The latest plans for the 3,000sq.m development propose a 460sq.m built-up area, with 920sq.m of soft landscaping and 100sq.m for car wash structures, while the service station’s canopy will spread over 150sq.m.

Qormi station

The ERA has also reiterated its objections to plans by the company Tuminvest to develop a charging station for electrical and gas-powered cars on a site presently used as a car park in Mdina Road in Qormi.

The car park in question is not covered by any permit and therefore the land in question cannot be considered as land committed for development.

The ERA reiterated its main objection to the uptake of undeveloped land beyond development zones. It previously insisted that charging stations can be easily sited within existing developments and did not necessitate the commitment of fresh land outside already committed development zones.

Apart from the charging stations, the proposal also includes a car wash and a cafeteria with seating area.

The charging station would provide 10 outlet units for about 200-300 vehicles daily. An LPG fuelling facility will cater for about 100 vehicles daily.

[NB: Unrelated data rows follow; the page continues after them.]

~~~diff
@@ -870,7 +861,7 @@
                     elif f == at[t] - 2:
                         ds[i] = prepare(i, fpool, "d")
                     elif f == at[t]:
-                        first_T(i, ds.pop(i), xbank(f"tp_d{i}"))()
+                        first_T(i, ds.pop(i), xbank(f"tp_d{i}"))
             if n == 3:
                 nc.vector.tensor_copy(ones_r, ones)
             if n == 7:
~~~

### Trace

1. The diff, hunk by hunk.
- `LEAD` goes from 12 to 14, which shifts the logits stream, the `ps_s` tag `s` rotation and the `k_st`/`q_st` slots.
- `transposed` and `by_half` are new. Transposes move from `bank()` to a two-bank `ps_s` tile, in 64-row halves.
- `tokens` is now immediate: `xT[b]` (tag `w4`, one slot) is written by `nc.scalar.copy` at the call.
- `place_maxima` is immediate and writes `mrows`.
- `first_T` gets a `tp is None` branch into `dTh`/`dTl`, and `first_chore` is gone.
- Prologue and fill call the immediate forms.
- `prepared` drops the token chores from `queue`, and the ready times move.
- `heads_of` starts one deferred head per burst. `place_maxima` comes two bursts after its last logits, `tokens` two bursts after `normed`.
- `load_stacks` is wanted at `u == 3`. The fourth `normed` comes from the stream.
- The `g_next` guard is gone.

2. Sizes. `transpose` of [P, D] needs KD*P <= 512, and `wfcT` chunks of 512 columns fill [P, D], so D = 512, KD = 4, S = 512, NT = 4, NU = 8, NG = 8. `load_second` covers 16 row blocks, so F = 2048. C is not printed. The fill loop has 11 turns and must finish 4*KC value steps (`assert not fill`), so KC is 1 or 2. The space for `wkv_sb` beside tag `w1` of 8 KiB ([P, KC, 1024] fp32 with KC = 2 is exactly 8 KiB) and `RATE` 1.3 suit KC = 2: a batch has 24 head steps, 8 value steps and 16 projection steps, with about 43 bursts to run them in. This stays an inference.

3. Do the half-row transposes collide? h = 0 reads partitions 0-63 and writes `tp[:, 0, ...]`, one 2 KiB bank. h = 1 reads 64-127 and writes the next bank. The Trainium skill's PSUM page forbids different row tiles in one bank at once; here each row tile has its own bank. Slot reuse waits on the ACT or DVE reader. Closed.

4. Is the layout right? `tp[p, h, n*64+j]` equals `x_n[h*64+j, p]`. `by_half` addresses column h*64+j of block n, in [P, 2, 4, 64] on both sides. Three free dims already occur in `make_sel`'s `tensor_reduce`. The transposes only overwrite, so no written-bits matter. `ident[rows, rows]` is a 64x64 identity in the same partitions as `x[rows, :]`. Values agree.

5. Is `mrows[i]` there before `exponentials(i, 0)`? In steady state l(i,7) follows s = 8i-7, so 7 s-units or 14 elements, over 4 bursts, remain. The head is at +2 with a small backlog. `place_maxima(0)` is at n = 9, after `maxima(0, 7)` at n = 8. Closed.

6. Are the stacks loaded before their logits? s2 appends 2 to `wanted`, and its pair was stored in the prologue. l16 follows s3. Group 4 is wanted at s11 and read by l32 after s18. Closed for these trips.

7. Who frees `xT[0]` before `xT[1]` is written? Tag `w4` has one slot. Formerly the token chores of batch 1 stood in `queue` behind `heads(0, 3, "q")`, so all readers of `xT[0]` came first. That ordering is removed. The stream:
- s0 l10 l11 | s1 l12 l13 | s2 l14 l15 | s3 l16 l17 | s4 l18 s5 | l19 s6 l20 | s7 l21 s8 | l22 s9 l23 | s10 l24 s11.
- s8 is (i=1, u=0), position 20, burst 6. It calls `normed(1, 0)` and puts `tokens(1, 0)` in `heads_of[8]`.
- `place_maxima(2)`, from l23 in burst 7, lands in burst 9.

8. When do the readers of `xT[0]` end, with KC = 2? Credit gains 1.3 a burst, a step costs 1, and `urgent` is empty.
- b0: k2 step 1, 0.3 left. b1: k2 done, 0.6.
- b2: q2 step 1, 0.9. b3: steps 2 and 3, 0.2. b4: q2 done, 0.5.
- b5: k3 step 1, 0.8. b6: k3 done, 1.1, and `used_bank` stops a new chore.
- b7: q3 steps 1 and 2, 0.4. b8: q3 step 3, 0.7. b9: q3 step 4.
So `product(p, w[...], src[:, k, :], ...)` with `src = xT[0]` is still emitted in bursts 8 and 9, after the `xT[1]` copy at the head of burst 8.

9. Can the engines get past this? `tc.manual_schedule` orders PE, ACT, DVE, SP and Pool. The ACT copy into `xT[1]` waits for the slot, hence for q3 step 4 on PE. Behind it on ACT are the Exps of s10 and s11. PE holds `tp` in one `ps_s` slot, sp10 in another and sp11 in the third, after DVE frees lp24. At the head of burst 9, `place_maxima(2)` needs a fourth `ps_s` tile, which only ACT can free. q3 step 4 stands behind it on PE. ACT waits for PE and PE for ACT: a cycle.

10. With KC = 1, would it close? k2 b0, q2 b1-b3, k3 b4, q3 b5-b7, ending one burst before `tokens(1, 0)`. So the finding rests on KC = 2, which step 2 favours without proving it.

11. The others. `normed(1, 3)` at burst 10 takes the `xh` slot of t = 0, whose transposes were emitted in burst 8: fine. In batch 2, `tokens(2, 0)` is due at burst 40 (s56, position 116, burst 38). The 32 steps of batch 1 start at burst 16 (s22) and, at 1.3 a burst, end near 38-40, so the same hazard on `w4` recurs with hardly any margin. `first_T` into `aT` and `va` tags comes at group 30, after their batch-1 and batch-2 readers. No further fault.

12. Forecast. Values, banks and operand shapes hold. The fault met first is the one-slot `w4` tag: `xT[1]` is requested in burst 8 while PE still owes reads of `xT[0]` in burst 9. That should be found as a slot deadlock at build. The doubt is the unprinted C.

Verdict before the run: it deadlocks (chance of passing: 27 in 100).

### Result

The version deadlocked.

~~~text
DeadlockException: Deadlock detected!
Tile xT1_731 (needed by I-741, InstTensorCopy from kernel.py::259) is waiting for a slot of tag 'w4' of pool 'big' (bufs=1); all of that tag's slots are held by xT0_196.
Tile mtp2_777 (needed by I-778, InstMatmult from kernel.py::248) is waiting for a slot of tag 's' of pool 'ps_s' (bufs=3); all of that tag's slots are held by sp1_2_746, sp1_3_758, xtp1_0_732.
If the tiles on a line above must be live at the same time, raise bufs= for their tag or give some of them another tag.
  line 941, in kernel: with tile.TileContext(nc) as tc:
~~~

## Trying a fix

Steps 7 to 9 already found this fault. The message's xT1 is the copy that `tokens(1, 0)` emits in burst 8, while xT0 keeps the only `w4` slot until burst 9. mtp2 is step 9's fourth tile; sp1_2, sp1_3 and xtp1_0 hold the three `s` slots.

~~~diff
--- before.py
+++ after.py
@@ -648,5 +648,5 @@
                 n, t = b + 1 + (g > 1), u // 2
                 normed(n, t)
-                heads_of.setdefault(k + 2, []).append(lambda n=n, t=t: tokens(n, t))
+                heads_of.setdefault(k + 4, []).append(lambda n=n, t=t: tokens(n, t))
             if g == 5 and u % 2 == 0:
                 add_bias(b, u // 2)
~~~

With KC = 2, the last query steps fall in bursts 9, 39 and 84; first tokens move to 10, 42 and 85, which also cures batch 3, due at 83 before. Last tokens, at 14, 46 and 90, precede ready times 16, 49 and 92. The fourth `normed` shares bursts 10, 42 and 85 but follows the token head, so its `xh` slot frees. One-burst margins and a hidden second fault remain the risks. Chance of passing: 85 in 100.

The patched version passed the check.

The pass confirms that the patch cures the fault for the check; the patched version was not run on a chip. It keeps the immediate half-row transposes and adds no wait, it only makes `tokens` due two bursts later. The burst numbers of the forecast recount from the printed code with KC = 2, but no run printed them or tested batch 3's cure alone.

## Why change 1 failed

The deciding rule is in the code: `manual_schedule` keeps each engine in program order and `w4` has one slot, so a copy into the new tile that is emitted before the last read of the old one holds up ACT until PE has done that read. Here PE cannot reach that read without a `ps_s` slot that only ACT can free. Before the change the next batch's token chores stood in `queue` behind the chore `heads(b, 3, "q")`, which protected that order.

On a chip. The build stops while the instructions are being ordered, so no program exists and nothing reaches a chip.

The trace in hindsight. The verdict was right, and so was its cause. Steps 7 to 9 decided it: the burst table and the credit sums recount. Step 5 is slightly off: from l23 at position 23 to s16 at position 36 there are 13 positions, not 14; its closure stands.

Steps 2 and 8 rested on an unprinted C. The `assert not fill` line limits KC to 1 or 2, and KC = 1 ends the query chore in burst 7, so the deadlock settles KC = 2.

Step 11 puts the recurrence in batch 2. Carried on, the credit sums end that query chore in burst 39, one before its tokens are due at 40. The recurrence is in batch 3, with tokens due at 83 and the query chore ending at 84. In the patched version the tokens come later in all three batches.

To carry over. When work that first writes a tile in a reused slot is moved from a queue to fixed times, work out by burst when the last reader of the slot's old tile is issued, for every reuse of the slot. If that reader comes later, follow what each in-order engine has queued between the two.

Eatery approved in Burmarrad petrol station

In a decision which could set a precedent for other approved fuel stations, last week  the Planning Commission approved an application which will allow the already approved petrol station opposite the Kiabi shopping centre, to open a small food and drinks establishment.

The catering establishment will occupy 68sq.m of space already allocated for a retail shop selling car related products like spare parts whose area has been reduced.

The PA’s case officer had insisted that the proposed food and drink establishment does not complement the use of the area as a fuel station. But the Planning Commission disagreed, insisting that the proposed small eatery is “ancillary” to the fuel station.